How to avoid airport stress: stay calm, plan ahead and relax in airport lounges
30/06/11 in Travel |
You’ve squashed a week’s worth of your belongings into a suitcase, rushed to the airport in the middle of the night, and as you arrive, the screen flashes ‘Delayed’ or worse still ‘Cancelled’. Enough to make you feel stressed and ready more than ever for that holiday? Airport travel can certainly be stressful, so our recent poll tells us.
How many people feel stressed at the airport?
CPP looked into the issues of the stresses associated with airport travel and found out some interesting things about what Brits think about departing from airports for the annual trip away.
From the 2,005 people surveyed, 42 per cent said airports make them feel stressed and close to a quarter (23%) find the prospect of getting on to their flight as stress inducing if not more stressful than moving house! The problem has become so common that one in ten of us are now avoiding flying altogether as a result.
What’s even more interesting is that 2.9 million people have missed a flight in the past, with 20 per cent of us having had to run to the gate to catch a flight with just minutes to spare.
Why are airports so stressful?
So, why is airport travel so stressful? We worked with psychologist, David Moxon to investigate this further. He told us that it’s no surprise that airports can be stressful places; there’s potential for many different things to happen (and all outside of our control) which, when combined, make them particularly stressful places.
What’s more, if you’re on the way to the airport worried about whether you’ve remembered your passports, or if you really did lock the front door, you will consequently feel a little bit more stressed at the airport because you’re already harbouring all these anxieties. This is known as the ‘accumulation effect’ so the airport experience will just make these stressful feelings come to a head.
What can you do to avoid stress?
So, if reading all of this makes you feel a little bit stressed about your next trip to the airport, what can we do to feel less anxious about the whole experience? It’s all in the planning and about trying to remain calm, relaxed and in control as much as possible. 40% of those polled said having a quiet environment or access to a lounge (35%) would improve the experience of airport travel. If you’re lucky enough to be heading to the airport soon to go somewhere nice, take a look at our top tips for avoiding airport stress:
1. Choose your airport carefully. Bigger airports tend to be busier which can mean higher stress levels. So consider flying to a smaller, local airport to reduce transfer times and hassle.

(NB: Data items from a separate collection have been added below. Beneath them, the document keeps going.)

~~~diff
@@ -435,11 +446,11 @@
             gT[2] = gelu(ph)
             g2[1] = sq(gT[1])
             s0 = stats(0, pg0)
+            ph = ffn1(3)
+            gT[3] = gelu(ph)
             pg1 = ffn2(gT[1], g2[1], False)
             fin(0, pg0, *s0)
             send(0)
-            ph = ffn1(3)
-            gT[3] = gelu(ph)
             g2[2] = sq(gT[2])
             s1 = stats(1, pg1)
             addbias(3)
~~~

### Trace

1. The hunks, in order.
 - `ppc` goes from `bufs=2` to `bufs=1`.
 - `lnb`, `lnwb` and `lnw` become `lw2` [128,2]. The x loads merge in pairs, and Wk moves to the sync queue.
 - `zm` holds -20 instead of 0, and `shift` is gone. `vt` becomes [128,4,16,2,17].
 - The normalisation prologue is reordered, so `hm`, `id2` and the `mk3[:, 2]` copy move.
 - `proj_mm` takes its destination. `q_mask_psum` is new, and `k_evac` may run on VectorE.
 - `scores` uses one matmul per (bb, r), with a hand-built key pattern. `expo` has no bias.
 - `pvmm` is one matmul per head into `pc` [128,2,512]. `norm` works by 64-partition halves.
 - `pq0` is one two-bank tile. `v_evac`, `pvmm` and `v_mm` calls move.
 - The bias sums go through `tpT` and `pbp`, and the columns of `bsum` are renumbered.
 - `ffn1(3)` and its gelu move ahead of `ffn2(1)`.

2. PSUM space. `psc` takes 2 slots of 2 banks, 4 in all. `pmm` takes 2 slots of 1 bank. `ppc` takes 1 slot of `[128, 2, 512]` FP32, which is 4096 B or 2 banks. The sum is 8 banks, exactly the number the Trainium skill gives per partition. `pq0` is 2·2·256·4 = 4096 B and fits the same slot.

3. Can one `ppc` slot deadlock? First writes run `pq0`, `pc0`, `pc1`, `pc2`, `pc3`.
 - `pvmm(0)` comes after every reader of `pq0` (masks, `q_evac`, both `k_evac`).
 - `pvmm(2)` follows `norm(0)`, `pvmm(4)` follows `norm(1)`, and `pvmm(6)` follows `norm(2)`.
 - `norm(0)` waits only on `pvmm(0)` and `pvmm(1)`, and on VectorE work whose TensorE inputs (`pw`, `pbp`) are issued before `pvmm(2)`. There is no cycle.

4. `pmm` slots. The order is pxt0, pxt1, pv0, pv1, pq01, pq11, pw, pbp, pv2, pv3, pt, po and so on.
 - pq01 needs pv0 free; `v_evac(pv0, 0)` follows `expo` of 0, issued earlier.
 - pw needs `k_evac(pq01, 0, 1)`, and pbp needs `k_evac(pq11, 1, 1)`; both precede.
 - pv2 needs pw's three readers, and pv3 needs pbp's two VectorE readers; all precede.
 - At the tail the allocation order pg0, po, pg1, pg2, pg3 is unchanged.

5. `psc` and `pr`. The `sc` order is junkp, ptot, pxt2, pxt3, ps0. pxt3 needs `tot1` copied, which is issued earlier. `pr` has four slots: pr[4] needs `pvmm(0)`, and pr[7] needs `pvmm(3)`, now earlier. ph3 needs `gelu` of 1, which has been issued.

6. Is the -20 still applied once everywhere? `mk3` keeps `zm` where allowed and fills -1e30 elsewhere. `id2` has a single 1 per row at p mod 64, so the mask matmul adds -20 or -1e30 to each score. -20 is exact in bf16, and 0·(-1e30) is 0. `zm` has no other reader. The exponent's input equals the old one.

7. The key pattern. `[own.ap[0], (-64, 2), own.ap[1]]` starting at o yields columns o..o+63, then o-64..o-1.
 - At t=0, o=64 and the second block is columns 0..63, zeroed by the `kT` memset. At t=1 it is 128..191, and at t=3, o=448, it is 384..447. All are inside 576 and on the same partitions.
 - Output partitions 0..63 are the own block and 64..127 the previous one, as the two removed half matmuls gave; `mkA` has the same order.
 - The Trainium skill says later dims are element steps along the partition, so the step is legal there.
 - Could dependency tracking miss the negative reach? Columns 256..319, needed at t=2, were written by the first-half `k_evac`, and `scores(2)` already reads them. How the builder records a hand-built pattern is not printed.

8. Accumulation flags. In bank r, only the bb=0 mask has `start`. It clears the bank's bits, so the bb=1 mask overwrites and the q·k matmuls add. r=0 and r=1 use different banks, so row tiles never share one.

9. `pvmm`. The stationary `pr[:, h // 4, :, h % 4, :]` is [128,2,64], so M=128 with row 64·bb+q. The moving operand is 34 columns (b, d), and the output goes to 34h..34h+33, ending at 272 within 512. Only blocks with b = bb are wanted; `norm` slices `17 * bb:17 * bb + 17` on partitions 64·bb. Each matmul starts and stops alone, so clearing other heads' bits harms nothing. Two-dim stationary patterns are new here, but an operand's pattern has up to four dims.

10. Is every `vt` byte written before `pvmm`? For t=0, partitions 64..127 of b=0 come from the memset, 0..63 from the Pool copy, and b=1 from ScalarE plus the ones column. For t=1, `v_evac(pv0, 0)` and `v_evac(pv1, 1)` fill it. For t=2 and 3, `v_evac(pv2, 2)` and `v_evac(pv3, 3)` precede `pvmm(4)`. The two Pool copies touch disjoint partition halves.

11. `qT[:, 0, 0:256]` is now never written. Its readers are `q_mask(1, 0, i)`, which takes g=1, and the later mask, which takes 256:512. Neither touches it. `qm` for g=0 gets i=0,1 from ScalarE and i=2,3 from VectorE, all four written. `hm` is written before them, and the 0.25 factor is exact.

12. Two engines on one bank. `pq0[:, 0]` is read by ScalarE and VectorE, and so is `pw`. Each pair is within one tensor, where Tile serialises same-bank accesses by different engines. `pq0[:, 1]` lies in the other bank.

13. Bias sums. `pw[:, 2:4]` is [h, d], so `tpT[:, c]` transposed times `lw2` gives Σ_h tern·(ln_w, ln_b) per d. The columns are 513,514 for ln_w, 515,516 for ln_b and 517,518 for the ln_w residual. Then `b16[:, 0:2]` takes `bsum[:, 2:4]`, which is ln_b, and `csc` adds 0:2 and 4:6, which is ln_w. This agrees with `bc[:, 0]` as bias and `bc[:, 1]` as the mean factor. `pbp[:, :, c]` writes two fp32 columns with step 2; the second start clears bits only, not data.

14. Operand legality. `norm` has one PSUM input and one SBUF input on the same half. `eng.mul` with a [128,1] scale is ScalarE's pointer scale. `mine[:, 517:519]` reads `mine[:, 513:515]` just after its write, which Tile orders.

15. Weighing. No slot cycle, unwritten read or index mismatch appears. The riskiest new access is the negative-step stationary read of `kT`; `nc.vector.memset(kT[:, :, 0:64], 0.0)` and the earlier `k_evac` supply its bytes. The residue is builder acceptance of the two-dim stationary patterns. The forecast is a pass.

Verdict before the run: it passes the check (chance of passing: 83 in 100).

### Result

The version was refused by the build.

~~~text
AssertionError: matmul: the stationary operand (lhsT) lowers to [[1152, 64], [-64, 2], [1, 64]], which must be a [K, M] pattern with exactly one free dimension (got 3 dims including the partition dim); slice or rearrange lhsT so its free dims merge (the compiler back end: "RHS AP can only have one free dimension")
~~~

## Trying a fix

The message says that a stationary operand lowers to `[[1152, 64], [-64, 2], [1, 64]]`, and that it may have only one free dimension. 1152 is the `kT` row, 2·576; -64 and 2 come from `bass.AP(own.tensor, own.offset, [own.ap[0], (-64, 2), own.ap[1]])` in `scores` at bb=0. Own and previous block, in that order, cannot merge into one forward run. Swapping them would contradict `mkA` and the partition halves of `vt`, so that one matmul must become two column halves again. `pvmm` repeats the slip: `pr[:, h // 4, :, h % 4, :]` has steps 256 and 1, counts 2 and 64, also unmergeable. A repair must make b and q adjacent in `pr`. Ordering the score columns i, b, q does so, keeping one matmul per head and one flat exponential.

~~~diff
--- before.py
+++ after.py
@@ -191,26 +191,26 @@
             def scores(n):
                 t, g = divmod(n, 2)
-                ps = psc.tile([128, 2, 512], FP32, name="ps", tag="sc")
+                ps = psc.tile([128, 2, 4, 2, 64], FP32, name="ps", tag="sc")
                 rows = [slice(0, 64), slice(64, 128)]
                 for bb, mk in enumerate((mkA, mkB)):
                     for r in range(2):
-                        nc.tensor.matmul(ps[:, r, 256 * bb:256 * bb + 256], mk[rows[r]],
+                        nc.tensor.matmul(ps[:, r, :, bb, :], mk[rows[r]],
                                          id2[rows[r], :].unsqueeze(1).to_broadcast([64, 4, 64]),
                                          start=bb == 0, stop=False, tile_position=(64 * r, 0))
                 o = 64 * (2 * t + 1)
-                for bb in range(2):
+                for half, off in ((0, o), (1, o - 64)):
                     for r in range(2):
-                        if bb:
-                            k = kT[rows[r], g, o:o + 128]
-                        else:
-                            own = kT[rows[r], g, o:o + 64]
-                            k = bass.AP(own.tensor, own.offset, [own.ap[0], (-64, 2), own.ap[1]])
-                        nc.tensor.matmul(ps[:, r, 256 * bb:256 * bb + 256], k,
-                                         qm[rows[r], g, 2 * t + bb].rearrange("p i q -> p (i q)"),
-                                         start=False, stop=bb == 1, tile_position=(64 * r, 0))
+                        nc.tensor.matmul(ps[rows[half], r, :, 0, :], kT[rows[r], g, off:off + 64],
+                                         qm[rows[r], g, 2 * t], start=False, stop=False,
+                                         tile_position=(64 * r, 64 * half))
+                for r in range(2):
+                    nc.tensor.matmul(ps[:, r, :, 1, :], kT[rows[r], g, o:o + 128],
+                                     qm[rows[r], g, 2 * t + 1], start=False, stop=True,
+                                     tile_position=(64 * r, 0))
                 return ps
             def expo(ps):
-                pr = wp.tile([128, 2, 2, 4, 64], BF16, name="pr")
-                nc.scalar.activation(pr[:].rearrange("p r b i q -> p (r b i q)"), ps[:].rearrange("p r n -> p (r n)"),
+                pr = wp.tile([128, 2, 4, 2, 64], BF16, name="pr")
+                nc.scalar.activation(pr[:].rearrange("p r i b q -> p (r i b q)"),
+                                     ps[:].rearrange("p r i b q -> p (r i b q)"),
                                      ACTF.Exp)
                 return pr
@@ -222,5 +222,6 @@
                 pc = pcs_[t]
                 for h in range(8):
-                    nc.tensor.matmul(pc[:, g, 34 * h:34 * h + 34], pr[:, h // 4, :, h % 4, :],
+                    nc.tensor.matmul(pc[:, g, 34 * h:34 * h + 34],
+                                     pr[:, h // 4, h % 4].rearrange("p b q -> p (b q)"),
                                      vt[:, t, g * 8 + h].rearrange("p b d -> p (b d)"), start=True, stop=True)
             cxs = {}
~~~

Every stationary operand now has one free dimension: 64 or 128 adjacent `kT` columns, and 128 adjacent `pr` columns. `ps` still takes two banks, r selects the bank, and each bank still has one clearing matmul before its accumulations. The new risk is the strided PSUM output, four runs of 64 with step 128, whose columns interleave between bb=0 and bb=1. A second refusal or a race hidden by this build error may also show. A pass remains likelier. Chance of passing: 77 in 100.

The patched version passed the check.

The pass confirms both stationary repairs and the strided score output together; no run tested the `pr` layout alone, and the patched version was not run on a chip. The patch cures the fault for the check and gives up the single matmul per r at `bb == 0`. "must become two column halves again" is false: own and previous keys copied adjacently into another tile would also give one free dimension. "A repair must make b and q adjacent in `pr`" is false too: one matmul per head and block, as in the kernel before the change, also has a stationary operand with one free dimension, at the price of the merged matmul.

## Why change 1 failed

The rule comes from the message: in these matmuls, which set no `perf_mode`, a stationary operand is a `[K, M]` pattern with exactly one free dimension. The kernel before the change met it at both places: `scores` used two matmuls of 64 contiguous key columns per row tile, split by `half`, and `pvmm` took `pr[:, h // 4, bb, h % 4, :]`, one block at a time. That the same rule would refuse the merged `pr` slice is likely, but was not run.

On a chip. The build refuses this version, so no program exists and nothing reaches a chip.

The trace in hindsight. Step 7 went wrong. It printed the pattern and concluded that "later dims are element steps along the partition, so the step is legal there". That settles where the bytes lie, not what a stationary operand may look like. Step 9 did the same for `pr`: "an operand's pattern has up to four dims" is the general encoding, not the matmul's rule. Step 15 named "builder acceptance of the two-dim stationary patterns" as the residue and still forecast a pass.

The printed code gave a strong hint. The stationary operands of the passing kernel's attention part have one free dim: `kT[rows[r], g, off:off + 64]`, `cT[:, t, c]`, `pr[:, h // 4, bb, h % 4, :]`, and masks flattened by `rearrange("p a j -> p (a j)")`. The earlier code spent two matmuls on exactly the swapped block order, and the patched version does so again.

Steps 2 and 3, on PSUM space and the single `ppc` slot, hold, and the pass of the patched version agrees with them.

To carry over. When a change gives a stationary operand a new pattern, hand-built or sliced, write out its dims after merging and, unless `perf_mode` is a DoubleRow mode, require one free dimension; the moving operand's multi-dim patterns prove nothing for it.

2. Do as much as you can online beforehand. Many airlines now allow travellers to check in online up to forty eight hours beforehand, which can really reduce the amount of time spent queuing when you arrive at the airport. If you do choose this option, remember to print off your boarding pass.
3. Minimise parking time. Airport car-parks are huge and navigating them can be tricky, so consider dropping off all your passengers at check in and having one person park the car to avoid unnecessary stress.
4. Check in minimal luggage. With airlines increasingly charging for checked-in luggage, you can avoid queues and save cash by taking carry-on luggage where possible, especially for short breaks. This means you can go straight through to security and save time on the other side.
5. Opt for fast-track security. Some larger airports now allow passengers to pay for the opportunity to fast-track through the security gates. This can speed up the airport process and give you more time relaxing on the other side.
6. Take advantage of airport lounges. Airport lounges are a great way to relax and get that holiday feeling before boarding the plane – you’ll be guaranteed a seat and get complimentary snacks. CPP’s Airport Angel AirText service will even text you when your flight is boarding to ensure you get there on time.
7. Have a boarding strategy. If you have pre-booked seats it may be worth boarding last, meaning you can spend longer in the lounge and less time queuing at the gate. If you haven’t got pre-booked seats, think about getting priority boarding or leaving a little more time at gate to get to the front of the queue.